Killing Your Darlings: On Main Character Deaths, Or Not

"People die if they are killed"

Except when they don’t

Hush little audience don’t you cry, you knew your favourite character was going to die…

Well, that’s an unnerving little lullaby isn’t it? The fact is, the author giveth and the author taketh away, and the characters and worlds creative professionals breathe life into are often at risk of having that life sucked right back out of it. Yes, friends and loved ones, I’m talking about character deaths again. An excessive amount, or a lack thereof, both of which seem to be trending across popular TV series at current, and both of which have some iffy implications.
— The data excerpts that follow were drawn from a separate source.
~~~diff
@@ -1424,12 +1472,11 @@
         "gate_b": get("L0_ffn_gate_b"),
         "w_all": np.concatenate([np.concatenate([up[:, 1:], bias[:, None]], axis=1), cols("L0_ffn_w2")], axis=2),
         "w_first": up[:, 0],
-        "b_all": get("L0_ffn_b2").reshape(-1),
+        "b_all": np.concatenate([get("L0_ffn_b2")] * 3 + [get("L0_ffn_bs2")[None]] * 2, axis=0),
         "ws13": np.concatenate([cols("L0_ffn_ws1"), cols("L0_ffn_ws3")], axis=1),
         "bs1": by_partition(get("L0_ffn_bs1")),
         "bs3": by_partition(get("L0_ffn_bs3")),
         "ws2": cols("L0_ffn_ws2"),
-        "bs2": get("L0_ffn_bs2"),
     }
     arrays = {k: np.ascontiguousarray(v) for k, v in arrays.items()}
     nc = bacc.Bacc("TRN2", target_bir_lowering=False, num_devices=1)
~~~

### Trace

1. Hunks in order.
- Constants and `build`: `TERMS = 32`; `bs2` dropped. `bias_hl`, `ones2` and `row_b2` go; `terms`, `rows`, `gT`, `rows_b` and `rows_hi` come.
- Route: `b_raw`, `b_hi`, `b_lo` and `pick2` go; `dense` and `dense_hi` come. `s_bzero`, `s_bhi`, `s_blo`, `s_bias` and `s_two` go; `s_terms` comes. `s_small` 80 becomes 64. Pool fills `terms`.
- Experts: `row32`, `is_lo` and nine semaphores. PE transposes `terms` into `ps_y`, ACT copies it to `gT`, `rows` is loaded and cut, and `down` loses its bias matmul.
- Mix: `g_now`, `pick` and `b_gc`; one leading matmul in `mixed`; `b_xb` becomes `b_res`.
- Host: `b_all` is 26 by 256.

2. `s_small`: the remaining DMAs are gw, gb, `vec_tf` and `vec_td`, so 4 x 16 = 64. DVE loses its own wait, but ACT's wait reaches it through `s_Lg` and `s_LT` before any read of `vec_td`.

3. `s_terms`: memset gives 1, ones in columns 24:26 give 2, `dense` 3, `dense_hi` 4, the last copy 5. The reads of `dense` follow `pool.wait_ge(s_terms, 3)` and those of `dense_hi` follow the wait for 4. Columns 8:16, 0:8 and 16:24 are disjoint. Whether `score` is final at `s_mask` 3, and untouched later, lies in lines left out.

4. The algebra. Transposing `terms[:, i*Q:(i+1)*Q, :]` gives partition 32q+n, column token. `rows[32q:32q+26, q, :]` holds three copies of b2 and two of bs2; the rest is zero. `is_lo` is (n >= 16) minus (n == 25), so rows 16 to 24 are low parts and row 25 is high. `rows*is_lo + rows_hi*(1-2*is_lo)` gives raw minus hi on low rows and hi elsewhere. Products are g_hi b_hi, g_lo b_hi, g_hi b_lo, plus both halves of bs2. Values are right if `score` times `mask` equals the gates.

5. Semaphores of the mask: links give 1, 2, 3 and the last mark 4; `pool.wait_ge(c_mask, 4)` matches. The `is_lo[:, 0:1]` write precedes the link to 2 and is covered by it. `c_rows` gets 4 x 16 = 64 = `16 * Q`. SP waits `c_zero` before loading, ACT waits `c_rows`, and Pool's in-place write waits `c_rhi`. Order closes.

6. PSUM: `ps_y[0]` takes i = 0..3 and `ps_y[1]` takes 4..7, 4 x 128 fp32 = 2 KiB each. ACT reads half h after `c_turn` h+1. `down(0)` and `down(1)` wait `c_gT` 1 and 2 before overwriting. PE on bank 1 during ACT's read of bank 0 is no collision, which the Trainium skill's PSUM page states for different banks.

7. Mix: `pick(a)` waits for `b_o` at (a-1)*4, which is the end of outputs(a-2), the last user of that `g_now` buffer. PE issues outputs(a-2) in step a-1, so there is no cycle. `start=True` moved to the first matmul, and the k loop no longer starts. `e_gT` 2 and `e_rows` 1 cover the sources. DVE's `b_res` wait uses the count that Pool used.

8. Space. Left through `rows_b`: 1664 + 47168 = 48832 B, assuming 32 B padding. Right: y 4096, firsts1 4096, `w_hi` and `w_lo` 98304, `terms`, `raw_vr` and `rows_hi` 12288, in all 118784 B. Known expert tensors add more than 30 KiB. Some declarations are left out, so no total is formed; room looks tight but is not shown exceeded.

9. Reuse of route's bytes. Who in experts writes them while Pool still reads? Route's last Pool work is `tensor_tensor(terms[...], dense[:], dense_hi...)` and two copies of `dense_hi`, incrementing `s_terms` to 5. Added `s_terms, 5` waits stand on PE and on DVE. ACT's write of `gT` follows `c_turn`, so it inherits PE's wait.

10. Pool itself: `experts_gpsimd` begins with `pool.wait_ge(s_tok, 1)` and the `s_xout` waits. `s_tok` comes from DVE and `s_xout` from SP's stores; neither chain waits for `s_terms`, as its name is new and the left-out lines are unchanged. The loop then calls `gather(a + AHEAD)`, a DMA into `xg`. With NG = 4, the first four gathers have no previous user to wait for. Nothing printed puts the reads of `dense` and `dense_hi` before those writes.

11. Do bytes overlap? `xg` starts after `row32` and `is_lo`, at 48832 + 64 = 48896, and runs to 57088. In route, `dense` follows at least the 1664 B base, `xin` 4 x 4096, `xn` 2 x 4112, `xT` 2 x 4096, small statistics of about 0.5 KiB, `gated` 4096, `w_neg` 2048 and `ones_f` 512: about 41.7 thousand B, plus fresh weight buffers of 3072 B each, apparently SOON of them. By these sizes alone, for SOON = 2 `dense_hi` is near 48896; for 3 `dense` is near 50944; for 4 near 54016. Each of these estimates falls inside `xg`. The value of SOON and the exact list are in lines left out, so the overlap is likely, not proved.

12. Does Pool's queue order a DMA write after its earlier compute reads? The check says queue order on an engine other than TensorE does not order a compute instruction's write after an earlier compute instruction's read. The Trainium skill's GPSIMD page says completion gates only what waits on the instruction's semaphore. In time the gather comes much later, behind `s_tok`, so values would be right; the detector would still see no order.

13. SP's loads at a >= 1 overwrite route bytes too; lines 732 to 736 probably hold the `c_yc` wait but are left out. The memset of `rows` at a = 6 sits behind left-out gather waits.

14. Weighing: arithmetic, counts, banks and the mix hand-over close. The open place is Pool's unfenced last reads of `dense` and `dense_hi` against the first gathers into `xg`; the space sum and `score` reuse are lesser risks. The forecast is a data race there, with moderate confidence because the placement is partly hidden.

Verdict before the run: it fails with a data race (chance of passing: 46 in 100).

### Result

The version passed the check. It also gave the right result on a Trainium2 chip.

Game of Thrones, for example, has by now a stellar reputation for sticking an axe into everyone you love, or, in less weepy terms, its writer assigning no contractual immortality to the ‘good guys’. One of the most popular anime series at the moment, Attack on Titan, runs a similar operation, as does the Fate franchise which has spent the better part of this year putting my heart through a pepper grinder. Supernatural is not much better. In the sphere of YA The Hunger Games and Harry Potter are well worthy of note, with fans everywhere lamenting the loss of their favourites in whatever context. Suzanne, George, J.K. and their kind have earned their place in the hearts of many as the harbingers of doom.

On the other end of the spectrum we have Steven Moffat, who, as much discussed in the wake of Doctor Who’s 50th anniversary special, has a general aversion to actually killing characters off. Which is fine, on one level, since not every series has to contain a warzone’s worth of death if it’s not actually set in a warzone. But what our champ the Moff does is fake out deaths; kill Rory and bring him back so many times it becomes a running joke, displace people in time so they pass away quietly off-screen, or just smack the literal giant reset button and make everything okay again. As a side note, there is an actual website where you can press a ‘make everything okay’ button, which is really cute, but as a writing technique it’s… rather dicey.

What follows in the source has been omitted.